**Records for this task:**
-.-.-
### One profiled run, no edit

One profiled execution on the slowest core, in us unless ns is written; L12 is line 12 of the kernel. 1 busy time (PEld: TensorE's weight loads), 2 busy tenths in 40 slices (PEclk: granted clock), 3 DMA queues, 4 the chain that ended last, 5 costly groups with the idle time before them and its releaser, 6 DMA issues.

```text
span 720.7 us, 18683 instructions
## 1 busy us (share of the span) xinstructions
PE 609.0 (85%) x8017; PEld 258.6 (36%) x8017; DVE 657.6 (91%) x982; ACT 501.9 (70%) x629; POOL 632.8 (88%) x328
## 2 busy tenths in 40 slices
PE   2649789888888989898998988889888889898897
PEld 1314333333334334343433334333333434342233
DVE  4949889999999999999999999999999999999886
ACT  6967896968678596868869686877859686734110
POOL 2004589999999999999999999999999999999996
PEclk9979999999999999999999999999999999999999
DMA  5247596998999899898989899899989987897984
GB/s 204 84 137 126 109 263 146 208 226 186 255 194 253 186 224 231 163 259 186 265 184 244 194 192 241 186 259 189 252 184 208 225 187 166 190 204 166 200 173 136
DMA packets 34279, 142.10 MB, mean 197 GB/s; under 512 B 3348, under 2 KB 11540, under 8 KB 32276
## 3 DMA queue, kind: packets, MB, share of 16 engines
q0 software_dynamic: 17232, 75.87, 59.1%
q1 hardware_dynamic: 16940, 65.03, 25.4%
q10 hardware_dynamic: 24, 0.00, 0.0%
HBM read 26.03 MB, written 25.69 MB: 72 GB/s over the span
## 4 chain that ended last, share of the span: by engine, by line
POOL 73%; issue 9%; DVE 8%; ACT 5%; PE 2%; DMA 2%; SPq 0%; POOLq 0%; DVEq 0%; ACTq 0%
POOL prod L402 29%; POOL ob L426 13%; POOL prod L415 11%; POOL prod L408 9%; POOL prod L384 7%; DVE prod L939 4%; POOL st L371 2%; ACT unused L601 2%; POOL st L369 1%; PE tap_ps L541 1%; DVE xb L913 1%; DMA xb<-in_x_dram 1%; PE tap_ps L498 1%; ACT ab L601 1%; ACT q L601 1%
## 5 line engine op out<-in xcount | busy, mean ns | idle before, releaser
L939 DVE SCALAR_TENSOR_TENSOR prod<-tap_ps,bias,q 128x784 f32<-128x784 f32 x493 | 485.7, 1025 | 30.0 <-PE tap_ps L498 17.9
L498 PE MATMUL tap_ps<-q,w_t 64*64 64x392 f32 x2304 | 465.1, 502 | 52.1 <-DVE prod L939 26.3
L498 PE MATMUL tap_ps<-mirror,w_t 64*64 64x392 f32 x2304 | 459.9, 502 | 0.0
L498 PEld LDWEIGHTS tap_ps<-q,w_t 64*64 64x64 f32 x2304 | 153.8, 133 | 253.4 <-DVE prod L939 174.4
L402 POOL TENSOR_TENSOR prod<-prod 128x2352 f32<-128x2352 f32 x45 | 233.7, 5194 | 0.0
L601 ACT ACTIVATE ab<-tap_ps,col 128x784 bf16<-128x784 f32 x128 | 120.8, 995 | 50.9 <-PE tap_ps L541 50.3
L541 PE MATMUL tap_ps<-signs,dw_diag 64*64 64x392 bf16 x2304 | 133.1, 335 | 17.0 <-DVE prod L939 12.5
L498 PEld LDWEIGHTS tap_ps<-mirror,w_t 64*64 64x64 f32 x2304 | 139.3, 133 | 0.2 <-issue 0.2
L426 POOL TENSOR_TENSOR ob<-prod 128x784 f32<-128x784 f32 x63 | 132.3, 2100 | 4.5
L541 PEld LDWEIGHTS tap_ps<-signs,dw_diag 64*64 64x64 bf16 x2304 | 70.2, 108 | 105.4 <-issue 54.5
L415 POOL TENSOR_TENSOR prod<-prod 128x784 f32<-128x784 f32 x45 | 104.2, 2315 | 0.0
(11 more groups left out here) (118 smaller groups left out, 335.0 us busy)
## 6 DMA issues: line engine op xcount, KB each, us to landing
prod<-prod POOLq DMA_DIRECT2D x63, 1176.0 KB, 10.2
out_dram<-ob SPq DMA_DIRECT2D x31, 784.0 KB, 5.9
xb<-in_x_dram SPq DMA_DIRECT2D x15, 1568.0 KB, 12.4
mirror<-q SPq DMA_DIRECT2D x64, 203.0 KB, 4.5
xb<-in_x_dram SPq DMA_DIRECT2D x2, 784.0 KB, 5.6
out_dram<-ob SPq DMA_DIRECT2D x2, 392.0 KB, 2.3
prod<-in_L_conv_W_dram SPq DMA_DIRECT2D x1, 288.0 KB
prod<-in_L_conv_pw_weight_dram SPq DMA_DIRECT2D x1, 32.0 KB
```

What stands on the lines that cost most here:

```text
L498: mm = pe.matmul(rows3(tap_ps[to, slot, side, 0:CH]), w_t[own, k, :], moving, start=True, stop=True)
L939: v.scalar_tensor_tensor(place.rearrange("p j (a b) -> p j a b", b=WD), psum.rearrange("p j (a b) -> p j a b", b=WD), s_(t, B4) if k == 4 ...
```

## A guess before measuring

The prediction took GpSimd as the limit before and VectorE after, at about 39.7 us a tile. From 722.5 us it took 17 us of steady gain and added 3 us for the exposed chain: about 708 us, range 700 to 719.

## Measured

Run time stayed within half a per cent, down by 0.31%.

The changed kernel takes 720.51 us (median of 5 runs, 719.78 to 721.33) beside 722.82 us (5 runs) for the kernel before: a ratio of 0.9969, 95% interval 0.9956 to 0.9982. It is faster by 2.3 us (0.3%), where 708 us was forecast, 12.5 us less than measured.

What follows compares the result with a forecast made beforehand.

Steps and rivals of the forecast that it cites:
-.-.-
**Task statement:** Where in the records does the string "LDWEIGHTS" appear? Copy every line that has it.

**Written response:**
L498 PEld LDWEIGHTS tap_ps<-q,w_t 64*64 64x64 f32 x2304 | 153.8, 133 | 253.4 <-DVE prod L939 174.4
L498 PEld LDWEIGHTS tap_ps<-mirror,w_t 64*64 64x64 f32 x2304 | 139.3, 133 | 0.2 <-issue 0.2
L541 PEld LDWEIGHTS tap_ps<-signs,dw_diag 64*64 64x64 bf16 x2304 | 70.2, 108 | 105.4 <-issue 54.5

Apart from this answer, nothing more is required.